▶ [Work instruction]: Search the material and gather each line with "never" in it.
━━━ Records shown ━━━
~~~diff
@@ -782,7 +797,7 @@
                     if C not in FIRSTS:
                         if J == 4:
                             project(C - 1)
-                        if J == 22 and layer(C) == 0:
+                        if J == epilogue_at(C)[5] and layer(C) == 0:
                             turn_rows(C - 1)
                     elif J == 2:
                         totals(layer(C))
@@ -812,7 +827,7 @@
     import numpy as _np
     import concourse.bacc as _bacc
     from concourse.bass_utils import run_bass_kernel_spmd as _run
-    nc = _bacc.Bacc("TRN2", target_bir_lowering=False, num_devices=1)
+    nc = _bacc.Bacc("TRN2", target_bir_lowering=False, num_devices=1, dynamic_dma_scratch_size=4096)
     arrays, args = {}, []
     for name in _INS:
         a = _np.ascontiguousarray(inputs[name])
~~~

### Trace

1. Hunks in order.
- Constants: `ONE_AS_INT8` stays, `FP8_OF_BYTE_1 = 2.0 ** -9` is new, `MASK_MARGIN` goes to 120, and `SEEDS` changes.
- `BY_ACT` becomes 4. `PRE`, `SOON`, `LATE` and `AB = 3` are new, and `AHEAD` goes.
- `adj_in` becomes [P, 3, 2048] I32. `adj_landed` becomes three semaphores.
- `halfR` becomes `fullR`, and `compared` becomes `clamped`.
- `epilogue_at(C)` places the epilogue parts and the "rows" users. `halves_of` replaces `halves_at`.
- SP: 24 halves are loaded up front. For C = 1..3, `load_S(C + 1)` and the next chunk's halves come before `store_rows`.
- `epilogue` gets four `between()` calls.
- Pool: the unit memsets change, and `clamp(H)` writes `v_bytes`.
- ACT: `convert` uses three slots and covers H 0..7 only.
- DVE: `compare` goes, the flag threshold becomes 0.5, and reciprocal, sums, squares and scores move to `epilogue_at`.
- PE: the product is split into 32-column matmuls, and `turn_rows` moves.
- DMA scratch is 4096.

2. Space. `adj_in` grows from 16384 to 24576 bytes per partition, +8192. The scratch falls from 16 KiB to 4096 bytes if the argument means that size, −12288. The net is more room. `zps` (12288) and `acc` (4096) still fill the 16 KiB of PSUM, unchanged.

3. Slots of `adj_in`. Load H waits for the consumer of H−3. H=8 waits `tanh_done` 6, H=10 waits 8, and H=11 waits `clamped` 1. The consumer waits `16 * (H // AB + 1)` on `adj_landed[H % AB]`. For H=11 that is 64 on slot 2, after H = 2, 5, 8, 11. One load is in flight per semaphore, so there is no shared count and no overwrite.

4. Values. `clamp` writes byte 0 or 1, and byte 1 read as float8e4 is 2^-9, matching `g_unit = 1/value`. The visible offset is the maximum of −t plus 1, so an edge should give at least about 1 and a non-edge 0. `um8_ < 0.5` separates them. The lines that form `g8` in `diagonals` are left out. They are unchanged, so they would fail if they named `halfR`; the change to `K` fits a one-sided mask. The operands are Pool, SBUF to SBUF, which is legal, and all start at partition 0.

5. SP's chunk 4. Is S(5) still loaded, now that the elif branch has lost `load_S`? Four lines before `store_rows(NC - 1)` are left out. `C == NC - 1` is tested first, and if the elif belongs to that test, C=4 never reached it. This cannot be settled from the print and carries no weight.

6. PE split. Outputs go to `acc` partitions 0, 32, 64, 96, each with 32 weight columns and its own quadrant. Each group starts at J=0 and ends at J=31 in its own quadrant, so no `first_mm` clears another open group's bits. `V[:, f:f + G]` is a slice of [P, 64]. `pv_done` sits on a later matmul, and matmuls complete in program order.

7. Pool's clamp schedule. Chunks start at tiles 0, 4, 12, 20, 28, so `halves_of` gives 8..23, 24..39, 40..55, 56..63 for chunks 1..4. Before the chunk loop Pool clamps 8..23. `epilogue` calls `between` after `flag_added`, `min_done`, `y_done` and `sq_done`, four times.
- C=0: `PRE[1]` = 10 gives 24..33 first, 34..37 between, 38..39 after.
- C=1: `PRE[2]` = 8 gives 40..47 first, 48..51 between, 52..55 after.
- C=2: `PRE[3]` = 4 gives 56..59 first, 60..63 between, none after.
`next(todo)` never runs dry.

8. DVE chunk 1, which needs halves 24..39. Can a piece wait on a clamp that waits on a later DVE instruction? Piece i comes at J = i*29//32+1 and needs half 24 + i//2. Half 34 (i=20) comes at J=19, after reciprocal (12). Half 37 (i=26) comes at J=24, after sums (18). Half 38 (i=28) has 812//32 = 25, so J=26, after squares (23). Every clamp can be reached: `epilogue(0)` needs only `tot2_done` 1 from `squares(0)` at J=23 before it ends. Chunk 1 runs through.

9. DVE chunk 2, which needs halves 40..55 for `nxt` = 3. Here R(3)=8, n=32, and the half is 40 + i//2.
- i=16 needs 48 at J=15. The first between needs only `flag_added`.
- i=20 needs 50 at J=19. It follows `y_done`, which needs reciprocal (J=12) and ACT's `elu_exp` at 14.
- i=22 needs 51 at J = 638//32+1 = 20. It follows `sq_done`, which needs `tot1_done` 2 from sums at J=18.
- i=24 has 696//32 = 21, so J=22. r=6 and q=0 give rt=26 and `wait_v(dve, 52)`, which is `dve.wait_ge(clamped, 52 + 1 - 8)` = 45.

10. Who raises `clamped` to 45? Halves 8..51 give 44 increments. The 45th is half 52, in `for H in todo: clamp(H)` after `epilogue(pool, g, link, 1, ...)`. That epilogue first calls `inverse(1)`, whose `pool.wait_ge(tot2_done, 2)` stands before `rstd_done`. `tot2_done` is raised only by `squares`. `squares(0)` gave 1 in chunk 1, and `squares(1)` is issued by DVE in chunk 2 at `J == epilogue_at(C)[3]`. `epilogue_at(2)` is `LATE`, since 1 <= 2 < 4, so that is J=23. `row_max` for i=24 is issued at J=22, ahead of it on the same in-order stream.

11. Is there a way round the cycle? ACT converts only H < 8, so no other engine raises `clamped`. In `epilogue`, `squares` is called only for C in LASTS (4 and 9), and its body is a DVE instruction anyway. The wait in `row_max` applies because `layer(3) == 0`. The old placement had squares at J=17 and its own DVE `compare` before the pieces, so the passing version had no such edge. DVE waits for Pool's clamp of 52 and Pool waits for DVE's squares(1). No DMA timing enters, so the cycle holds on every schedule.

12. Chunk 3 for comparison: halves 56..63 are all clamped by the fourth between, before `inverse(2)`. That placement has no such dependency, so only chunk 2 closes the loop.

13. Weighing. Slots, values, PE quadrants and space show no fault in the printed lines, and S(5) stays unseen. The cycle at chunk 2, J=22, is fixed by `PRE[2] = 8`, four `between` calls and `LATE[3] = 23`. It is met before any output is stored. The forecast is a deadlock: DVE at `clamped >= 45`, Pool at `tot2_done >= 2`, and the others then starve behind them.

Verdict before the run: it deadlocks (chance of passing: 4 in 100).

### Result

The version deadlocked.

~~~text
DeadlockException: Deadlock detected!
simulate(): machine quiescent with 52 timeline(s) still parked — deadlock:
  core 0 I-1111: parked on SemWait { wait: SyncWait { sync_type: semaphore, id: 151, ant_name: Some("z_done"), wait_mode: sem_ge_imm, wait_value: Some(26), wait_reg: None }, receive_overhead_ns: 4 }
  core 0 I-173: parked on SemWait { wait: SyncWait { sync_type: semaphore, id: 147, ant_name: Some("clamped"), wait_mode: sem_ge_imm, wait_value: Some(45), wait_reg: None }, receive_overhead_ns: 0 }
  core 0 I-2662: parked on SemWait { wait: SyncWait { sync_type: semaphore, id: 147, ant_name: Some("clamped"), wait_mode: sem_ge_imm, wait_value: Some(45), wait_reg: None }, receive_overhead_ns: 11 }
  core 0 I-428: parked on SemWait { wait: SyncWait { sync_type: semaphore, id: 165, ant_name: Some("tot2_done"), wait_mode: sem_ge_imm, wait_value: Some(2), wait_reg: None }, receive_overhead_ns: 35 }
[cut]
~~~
━━━
▶ [Solution to this exercise]:
5. SP's chunk 4. Is S(5) still loaded, now that the elif branch has lost `load_S`? Four lines before `store_rows(NC - 1)` are left out. `C == NC - 1` is tested first, and if the elif belongs to that test, C=4 never reached it. This cannot be settled from the print and carries no weight.
`next(todo)` never runs dry.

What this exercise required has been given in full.